### [Problem statement]
Look for the line containing "10. Could actual" in the entries below, then print that line and all that follow it exactly.

### [Supplied records]
========

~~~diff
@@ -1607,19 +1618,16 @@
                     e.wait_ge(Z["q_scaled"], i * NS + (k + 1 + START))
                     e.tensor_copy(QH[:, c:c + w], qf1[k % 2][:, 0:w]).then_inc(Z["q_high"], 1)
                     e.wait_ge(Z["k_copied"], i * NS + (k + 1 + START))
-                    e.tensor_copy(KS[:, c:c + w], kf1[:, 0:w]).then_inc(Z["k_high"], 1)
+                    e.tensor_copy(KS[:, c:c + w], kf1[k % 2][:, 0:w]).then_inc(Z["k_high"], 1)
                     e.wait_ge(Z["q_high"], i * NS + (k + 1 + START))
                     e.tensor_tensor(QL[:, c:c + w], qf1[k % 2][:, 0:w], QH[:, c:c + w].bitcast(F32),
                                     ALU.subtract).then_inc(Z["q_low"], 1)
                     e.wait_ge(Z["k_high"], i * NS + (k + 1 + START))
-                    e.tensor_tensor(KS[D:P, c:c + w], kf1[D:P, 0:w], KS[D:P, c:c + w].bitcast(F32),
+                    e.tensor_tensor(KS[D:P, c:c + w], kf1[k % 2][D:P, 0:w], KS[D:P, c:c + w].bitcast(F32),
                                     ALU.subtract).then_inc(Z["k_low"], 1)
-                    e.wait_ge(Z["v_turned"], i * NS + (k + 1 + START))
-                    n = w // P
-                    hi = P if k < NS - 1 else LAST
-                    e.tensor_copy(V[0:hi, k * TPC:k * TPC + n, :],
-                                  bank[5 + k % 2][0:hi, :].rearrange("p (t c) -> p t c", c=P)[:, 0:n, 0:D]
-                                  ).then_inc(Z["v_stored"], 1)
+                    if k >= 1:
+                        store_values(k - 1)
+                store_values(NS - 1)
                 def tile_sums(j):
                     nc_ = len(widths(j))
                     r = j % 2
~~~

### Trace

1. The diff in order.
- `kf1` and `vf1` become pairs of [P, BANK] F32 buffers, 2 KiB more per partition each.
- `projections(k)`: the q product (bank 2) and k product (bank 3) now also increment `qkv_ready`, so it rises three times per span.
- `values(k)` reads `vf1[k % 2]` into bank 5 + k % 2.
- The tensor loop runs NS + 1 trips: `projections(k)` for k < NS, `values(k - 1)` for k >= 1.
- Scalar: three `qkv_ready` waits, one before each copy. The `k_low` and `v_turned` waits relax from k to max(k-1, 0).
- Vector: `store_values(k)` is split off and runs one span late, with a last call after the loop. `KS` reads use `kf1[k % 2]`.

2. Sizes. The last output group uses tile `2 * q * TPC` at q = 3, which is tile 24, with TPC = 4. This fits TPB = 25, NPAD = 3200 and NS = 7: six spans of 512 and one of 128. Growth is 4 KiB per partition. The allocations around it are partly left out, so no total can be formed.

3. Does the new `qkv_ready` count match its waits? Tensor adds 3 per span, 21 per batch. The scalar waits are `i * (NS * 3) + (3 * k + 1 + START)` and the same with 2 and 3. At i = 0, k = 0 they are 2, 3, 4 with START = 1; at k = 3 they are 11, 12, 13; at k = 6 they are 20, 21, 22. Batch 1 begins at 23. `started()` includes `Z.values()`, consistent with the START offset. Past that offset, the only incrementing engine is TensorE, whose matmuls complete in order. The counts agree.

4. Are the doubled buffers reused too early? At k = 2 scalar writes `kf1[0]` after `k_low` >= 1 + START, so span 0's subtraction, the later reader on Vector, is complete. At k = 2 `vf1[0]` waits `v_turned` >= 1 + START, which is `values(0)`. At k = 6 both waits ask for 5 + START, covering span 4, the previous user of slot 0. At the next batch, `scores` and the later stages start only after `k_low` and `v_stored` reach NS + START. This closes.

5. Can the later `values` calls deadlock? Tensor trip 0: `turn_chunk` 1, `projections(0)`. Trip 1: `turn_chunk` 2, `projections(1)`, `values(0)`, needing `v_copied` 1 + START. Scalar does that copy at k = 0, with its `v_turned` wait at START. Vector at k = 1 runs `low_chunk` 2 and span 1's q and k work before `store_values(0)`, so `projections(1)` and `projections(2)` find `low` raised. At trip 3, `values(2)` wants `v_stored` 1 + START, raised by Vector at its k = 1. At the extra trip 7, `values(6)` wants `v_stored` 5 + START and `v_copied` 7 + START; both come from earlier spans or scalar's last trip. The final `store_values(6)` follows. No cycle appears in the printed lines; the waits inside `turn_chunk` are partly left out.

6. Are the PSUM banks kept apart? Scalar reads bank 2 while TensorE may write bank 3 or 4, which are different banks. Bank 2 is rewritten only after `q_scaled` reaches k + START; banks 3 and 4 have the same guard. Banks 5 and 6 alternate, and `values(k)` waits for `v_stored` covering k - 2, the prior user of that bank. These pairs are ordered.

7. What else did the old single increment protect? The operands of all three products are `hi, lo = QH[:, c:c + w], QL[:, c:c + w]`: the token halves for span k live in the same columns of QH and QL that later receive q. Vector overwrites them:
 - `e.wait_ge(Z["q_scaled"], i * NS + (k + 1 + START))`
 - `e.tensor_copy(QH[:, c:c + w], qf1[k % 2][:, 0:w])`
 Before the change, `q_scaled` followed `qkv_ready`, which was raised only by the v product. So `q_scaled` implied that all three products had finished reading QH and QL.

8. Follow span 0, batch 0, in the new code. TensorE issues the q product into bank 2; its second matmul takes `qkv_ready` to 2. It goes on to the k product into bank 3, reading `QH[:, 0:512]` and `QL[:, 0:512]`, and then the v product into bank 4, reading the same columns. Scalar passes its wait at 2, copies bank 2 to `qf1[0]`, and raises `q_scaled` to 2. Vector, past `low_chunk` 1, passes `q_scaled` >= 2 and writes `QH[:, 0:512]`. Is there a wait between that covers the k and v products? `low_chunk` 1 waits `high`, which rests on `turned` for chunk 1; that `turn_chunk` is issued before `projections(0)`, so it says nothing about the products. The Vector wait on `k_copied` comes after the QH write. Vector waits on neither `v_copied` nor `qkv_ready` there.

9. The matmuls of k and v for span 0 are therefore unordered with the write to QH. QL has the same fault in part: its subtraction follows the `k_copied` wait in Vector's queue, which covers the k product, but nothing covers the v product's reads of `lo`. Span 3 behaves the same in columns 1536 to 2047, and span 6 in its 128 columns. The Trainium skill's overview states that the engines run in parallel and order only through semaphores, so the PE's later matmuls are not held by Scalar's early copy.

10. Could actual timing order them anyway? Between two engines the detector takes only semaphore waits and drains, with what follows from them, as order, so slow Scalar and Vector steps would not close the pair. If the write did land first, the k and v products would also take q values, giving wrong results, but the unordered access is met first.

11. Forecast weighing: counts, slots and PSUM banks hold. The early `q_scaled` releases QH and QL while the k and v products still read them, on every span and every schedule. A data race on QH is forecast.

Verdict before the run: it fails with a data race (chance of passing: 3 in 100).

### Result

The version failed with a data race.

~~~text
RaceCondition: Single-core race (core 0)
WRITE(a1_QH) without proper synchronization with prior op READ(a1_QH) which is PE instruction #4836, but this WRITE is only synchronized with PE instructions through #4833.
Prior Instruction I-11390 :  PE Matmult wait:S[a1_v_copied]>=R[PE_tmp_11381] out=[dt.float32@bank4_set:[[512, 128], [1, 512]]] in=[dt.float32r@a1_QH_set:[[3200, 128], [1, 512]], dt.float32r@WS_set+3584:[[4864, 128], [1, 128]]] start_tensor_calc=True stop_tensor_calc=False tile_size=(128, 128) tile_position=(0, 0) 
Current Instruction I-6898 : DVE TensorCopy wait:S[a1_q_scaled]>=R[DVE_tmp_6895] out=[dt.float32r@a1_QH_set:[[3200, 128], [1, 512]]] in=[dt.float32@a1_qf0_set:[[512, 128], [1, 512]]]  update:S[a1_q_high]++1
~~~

========

### [Task answer]
10. Could actual timing order them anyway? Between two engines the detector takes only semaphore waits and drains, with what follows from them, as order, so slow Scalar and Vector steps would not close the pair. If the write did land first, the k and v products would also take q values, giving wrong results, but the unordered access is met first.

11. Forecast weighing: counts, slots and PSUM banks hold. The early `q_scaled` releases QH and QL while the k and v products still read them, on every span and every schedule. A data race on QH is forecast.

Verdict before the run: it fails with a data race (chance of passing: 3 in 100).

### Result

The version failed with a data race.

~~~text
RaceCondition: Single-core race (core 0)
WRITE(a1_QH) without proper synchronization with prior op READ(a1_QH) which is PE instruction #4836, but this WRITE is only synchronized with PE instructions through #4833.
Prior Instruction I-11390 :  PE Matmult wait:S[a1_v_copied]>=R[PE_tmp_11381] out=[dt.float32@bank4_set:[[512, 128], [1, 512]]] in=[dt.float32r@a1_QH_set:[[3200, 128], [1, 512]], dt.float32r@WS_set+3584:[[4864, 128], [1, 128]]] start_tensor_calc=True stop_tensor_calc=False tile_size=(128, 128) tile_position=(0, 0) 
Current Instruction I-6898 : DVE TensorCopy wait:S[a1_q_scaled]>=R[DVE_tmp_6895] out=[dt.float32r@a1_QH_set:[[3200, 128], [1, 512]]] in=[dt.float32@a1_qf0_set:[[512, 128], [1, 512]]]  update:S[a1_q_high]++1
~~~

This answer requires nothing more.